Есть случаи, когда проявления метаязыковой рефлексии не засвидетельствованы, но набор контекстов, в которых употребляется название какого-либо представителя нечистой силы, позволяет утверждать, что оно «предназначено» для одного определенного режима коммуникации. Так, демоним вергой 'черт', который сопоставляется с фин. verkanen 'то же', карел. verka, verga [Мызников 2004: 145], зафиксирован в нескольких лексикографических источниках с разницей как минимум в 70 лет только в «проклинающих» контекстах: карел. Пой к вéргою, Неси тя вéргой, Вéргой тя носит [СРГК (1): 173], олон. Пой в вéргой [Куликовский 1898: 9]. Не употребляется вне экспрессивных формул и слово синий, зафиксированное в Костромской области, при этом контексты могут быть как проклинающими (костром. Ну его туда к стему: «Ну его туда к синему! — это значит, иди к лешему» [ЛКТЭ]), так и имеющими другие целеустановки: На кой синий, Какого тебе синего, Синий знает [ЛКТЭ].

Описанные выше тенденции — восприятия эвфемизмов как «смягчающих» проклятие и, наоборот, «усиливающих» его — обусловливает то обстоя-

11 Составители АОС дают при этом контексте такой комментарий: «Чёрт — более сильная брань, чем жихорь».

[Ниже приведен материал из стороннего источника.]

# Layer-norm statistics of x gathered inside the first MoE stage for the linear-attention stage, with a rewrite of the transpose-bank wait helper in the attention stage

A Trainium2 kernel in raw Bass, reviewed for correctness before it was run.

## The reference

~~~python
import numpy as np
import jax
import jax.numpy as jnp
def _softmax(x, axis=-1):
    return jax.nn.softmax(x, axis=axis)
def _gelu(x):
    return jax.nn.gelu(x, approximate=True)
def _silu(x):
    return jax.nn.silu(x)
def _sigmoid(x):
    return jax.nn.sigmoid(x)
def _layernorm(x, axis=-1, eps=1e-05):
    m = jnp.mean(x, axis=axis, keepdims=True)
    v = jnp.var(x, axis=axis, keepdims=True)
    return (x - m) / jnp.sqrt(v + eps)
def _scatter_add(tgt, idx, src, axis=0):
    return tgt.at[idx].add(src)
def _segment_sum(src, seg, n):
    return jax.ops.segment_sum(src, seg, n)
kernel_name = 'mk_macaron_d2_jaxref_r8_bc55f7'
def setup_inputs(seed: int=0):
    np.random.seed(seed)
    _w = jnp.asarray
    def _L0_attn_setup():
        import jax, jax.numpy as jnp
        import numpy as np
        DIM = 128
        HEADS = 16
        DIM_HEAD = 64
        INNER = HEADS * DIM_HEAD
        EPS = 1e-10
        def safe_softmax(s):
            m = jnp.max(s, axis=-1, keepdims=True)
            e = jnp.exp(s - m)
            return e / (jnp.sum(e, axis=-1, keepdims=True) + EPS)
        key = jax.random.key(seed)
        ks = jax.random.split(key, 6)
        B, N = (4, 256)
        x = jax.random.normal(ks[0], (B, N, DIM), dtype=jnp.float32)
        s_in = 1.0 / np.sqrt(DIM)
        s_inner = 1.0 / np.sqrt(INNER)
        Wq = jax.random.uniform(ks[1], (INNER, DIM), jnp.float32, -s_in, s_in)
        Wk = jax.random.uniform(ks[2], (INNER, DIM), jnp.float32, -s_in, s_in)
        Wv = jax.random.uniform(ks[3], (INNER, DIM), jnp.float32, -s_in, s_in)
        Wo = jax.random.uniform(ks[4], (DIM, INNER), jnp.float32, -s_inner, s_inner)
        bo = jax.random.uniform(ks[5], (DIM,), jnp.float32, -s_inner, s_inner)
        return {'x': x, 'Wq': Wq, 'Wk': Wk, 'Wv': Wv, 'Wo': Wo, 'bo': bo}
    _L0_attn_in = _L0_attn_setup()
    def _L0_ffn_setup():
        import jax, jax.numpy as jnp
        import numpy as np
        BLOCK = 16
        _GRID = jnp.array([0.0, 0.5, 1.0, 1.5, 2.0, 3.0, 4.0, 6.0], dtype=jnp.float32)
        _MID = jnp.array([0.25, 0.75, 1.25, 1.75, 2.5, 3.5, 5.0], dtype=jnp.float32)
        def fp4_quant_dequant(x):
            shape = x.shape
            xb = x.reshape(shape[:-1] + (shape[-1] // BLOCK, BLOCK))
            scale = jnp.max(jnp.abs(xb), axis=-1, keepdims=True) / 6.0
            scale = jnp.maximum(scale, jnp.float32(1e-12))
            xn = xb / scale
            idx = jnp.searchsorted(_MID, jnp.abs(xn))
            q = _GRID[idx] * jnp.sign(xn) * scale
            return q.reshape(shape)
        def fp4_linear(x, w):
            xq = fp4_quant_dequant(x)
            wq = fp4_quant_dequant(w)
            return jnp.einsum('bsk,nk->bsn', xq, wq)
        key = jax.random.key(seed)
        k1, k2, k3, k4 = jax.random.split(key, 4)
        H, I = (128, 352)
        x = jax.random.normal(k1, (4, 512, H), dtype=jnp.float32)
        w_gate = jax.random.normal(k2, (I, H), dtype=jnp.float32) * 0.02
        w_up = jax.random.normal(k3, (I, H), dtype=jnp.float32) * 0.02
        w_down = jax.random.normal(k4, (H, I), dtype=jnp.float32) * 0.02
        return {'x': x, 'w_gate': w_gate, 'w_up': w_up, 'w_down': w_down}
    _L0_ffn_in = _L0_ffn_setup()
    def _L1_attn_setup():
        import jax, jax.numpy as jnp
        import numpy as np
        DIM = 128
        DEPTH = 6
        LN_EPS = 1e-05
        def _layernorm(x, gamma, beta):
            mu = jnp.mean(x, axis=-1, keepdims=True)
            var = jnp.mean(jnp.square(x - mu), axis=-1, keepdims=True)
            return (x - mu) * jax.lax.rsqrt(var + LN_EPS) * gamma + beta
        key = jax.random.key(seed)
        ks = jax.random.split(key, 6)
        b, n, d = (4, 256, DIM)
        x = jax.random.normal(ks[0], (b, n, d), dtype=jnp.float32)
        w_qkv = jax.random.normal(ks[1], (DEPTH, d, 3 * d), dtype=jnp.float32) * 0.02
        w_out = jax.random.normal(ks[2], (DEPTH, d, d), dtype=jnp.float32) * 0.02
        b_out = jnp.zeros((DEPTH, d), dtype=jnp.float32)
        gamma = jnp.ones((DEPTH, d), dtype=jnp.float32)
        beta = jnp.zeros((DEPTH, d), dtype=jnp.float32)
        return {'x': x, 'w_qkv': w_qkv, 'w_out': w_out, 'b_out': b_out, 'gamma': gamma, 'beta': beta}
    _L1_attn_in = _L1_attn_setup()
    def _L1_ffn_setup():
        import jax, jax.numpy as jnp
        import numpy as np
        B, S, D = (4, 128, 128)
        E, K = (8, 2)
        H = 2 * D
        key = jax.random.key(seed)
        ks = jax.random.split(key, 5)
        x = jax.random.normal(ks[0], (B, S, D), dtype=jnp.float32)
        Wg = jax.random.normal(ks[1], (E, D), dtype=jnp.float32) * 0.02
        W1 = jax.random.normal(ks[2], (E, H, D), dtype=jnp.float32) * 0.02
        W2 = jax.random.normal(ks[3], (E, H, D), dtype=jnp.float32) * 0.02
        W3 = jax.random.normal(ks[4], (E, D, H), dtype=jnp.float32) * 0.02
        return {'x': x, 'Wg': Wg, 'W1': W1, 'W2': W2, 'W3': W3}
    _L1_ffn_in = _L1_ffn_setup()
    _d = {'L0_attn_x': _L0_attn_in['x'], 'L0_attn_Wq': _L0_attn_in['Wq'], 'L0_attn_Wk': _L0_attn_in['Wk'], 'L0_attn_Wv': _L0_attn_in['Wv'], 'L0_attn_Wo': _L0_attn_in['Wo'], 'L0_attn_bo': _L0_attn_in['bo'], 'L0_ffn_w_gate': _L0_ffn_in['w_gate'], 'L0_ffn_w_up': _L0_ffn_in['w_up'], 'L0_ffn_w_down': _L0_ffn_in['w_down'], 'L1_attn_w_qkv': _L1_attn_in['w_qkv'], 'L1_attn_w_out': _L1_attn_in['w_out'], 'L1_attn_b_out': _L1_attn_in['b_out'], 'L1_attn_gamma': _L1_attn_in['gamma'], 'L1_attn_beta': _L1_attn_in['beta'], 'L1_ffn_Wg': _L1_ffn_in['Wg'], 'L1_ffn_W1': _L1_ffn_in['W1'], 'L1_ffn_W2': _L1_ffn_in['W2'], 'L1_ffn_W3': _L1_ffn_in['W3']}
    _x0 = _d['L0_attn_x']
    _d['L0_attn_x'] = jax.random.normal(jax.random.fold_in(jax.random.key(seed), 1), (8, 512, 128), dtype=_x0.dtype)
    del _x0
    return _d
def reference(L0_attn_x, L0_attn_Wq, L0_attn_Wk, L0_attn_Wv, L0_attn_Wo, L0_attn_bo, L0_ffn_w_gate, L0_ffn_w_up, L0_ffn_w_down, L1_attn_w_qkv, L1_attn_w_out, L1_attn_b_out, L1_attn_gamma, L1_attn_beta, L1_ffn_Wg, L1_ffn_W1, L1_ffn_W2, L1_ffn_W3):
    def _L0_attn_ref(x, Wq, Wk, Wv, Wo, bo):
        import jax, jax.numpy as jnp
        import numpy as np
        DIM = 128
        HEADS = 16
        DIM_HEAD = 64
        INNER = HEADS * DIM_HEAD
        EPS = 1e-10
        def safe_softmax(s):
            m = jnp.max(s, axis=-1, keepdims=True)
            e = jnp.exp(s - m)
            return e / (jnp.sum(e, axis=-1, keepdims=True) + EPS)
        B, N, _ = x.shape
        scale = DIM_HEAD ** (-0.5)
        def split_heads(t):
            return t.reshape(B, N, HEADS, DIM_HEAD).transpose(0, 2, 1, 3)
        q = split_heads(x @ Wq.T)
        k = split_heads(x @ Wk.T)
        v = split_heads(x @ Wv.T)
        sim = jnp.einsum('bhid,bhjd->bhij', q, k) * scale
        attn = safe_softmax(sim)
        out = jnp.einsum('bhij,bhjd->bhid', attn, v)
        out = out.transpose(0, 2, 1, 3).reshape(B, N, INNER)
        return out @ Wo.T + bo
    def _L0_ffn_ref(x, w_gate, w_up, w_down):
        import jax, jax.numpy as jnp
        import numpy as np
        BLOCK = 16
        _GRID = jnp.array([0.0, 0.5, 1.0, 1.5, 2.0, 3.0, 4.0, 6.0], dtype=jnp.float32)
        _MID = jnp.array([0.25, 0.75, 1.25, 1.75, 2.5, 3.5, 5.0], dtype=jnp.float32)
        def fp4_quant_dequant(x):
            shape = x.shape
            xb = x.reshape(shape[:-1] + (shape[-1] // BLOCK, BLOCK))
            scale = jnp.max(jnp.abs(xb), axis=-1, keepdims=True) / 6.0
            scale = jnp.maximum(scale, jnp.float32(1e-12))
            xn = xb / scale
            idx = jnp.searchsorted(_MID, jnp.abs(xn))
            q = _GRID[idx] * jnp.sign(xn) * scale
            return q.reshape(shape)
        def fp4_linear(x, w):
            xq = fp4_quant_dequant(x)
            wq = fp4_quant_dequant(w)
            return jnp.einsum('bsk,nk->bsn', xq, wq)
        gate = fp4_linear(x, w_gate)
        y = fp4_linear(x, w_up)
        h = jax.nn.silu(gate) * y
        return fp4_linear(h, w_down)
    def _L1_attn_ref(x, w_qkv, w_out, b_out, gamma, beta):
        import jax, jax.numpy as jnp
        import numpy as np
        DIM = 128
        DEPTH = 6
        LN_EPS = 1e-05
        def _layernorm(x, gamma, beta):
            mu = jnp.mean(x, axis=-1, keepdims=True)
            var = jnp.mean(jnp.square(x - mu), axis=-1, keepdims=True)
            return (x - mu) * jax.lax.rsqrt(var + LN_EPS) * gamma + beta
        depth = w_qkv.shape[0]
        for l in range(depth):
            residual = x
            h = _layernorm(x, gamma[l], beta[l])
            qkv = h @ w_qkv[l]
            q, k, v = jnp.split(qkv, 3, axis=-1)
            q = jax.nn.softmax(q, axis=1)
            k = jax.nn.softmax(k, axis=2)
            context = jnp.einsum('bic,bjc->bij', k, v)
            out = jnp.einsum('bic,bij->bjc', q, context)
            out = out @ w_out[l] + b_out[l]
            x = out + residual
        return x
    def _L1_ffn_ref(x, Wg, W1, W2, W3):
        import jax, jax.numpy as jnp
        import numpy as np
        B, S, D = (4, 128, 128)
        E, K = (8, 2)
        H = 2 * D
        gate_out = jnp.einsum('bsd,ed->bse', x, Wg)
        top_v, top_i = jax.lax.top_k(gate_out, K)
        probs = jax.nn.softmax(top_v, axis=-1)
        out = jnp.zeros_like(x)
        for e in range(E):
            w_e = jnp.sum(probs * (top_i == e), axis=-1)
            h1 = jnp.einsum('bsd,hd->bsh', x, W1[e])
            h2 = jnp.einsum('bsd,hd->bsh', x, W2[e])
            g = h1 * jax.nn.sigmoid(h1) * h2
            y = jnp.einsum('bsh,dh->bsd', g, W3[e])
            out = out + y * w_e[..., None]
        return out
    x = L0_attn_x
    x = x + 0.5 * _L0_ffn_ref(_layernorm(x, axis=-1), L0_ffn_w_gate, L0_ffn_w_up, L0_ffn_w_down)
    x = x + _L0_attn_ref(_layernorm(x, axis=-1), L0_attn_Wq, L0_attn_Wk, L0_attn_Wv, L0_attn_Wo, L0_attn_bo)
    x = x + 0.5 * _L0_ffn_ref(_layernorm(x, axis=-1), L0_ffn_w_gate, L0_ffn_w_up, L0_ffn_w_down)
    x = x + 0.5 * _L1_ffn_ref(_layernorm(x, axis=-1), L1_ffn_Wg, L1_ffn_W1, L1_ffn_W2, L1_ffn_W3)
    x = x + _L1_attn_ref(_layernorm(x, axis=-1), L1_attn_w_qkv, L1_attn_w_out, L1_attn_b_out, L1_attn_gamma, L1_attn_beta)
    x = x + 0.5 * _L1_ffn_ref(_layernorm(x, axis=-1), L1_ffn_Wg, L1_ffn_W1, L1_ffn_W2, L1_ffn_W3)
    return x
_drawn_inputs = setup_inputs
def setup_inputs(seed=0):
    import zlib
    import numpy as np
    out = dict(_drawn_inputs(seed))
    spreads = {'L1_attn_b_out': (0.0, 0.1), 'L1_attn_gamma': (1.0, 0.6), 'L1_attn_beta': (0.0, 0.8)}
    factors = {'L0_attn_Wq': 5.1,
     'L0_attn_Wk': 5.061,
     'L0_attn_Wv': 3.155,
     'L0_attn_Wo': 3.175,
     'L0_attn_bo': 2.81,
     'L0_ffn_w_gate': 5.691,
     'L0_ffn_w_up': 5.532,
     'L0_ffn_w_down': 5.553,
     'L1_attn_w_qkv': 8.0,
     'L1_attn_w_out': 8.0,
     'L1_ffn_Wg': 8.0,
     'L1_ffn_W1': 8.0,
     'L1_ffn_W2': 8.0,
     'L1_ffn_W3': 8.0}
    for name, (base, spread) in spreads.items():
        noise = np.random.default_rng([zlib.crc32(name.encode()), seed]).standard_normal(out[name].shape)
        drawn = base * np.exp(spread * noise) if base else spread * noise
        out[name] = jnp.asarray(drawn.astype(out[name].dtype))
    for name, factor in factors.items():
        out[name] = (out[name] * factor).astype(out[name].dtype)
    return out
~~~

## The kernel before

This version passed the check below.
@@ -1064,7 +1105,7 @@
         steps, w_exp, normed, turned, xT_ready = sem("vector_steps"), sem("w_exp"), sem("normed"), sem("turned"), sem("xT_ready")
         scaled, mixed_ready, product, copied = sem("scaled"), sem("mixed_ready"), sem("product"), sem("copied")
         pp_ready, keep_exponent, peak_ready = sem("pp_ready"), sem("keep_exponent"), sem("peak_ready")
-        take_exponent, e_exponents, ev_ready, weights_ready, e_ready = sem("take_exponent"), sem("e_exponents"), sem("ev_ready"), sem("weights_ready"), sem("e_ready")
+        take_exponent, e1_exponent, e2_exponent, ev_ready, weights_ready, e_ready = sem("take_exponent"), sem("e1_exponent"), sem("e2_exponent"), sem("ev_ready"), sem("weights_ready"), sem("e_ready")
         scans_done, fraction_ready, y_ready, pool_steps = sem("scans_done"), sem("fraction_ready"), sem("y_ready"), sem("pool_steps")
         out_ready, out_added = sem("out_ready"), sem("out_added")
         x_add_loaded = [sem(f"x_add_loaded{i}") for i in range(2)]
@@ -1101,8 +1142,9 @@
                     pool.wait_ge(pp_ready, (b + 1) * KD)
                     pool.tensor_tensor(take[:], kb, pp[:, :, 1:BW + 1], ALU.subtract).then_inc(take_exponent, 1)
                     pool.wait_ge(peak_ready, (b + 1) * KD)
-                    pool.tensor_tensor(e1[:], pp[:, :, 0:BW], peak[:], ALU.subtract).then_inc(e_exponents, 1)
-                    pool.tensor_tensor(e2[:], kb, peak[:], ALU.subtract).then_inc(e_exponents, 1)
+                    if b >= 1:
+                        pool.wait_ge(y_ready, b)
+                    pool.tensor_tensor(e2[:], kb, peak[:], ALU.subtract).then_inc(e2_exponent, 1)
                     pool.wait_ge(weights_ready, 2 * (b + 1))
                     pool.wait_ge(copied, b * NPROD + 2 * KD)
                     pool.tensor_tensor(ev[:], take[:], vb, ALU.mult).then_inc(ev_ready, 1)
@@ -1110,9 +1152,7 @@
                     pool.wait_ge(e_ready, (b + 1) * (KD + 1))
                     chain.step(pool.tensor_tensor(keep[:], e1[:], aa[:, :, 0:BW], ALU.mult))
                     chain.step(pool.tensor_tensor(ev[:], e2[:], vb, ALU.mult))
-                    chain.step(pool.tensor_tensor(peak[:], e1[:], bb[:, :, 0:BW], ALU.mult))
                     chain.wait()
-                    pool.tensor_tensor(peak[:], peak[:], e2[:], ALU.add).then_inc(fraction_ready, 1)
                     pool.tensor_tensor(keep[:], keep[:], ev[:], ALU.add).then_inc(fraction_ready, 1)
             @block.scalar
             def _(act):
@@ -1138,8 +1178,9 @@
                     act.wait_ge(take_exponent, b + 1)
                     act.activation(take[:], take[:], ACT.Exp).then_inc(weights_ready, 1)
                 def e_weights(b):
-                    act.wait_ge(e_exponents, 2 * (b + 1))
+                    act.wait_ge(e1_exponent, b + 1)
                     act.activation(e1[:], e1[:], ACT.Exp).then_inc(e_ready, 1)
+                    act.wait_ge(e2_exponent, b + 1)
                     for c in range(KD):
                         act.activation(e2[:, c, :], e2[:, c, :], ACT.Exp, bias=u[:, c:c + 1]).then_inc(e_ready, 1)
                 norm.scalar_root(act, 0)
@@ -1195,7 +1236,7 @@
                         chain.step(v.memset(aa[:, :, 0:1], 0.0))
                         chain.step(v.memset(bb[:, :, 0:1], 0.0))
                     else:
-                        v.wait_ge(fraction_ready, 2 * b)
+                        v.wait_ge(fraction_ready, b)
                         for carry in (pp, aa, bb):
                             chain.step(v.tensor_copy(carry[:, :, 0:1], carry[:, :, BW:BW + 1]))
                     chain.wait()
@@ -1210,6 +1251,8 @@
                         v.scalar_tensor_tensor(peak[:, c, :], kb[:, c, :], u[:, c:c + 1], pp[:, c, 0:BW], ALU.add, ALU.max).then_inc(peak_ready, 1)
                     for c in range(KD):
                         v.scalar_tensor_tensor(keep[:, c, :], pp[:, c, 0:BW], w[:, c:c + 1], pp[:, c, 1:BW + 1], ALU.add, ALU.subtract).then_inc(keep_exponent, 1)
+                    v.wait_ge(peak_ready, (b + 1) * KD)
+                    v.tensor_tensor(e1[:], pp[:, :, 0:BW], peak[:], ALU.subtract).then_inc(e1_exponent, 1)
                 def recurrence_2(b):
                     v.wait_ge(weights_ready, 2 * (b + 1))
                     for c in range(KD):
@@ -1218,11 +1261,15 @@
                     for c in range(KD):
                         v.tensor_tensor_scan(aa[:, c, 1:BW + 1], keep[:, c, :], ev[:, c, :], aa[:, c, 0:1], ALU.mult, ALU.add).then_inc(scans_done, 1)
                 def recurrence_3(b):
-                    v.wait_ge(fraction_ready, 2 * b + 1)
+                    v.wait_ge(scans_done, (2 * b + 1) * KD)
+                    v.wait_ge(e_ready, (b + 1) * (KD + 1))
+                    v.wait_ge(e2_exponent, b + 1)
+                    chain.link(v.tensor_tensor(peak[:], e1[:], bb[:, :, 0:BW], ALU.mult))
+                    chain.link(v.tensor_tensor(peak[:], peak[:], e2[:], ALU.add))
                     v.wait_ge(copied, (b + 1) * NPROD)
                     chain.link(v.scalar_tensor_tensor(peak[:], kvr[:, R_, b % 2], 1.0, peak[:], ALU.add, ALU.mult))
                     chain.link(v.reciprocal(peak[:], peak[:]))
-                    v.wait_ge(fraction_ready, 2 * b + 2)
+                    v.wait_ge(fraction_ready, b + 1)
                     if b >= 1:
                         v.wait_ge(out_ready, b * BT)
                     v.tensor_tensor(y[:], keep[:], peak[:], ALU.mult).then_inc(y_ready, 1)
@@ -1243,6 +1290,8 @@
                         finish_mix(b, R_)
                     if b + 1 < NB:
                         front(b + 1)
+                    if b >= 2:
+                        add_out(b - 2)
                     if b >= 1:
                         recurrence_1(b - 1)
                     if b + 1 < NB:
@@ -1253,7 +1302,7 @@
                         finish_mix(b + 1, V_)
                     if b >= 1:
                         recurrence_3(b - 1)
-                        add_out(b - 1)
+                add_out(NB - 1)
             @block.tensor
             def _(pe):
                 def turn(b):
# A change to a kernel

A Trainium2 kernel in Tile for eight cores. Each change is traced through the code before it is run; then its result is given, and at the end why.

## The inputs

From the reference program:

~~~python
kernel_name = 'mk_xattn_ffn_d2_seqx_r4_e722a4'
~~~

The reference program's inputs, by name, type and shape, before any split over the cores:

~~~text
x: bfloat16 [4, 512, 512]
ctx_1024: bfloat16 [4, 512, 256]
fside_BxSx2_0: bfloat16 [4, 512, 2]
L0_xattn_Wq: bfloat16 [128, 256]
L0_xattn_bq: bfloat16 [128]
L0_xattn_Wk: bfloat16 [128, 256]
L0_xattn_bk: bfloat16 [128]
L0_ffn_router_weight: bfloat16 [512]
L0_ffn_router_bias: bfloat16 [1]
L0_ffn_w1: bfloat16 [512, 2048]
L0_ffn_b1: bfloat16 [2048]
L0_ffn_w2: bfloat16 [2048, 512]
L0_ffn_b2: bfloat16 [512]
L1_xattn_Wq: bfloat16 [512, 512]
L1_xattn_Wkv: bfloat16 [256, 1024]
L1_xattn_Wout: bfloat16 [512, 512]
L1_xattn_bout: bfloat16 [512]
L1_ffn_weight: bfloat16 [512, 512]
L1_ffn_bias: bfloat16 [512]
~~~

тельство, что одно и то же слово может считаться то «нарративным», то «диалоговым», ср. вологод. вялый эвфем. 'черт': «Нашкодит ребёнок-от, поддашь под задницу-то — от, вялый тебя забери»; «Вялым не ругали, вялым грешно было» [СГРС (2): 288]. Эти контексты записаны в соседних деревнях Белозерского района (соответственно Задней и Средней).

Интересный пример демонстрирует переход лексемы из проклятий в нарративный режим. В архангельских говорах фиксируется слово желвак 'черт', которое употребляется в качестве эвфемизма черта: «Нецистого желваком зовём, цтобы цёрт не говорить» [СГРС (3): 348]; «Йесьли человек не закрылся, йево жэлвак унесьти можэт. Унесёт йего жылвак, йесли не закрылся от чёрной силы»; «Ф самом Йемецке ходят, там какой жэлваг бродит» [АОС (13): 271]. Этот демоним, по всей видимости, «перекочевал» из проклятий типа арханг. Понеси тебя желвак [Там же: 271-272], в которых изначально обозначал болезненное состояние — 'вздутие под кожей, опухоль, нарыв' [Там же: 271].

Можно ли — при всей многоаспектности и «протеистичности» лингво-прагматики проклятий — выделить какие-то закономерности, которые диктуют распределение демонимов между режимами коммуникации?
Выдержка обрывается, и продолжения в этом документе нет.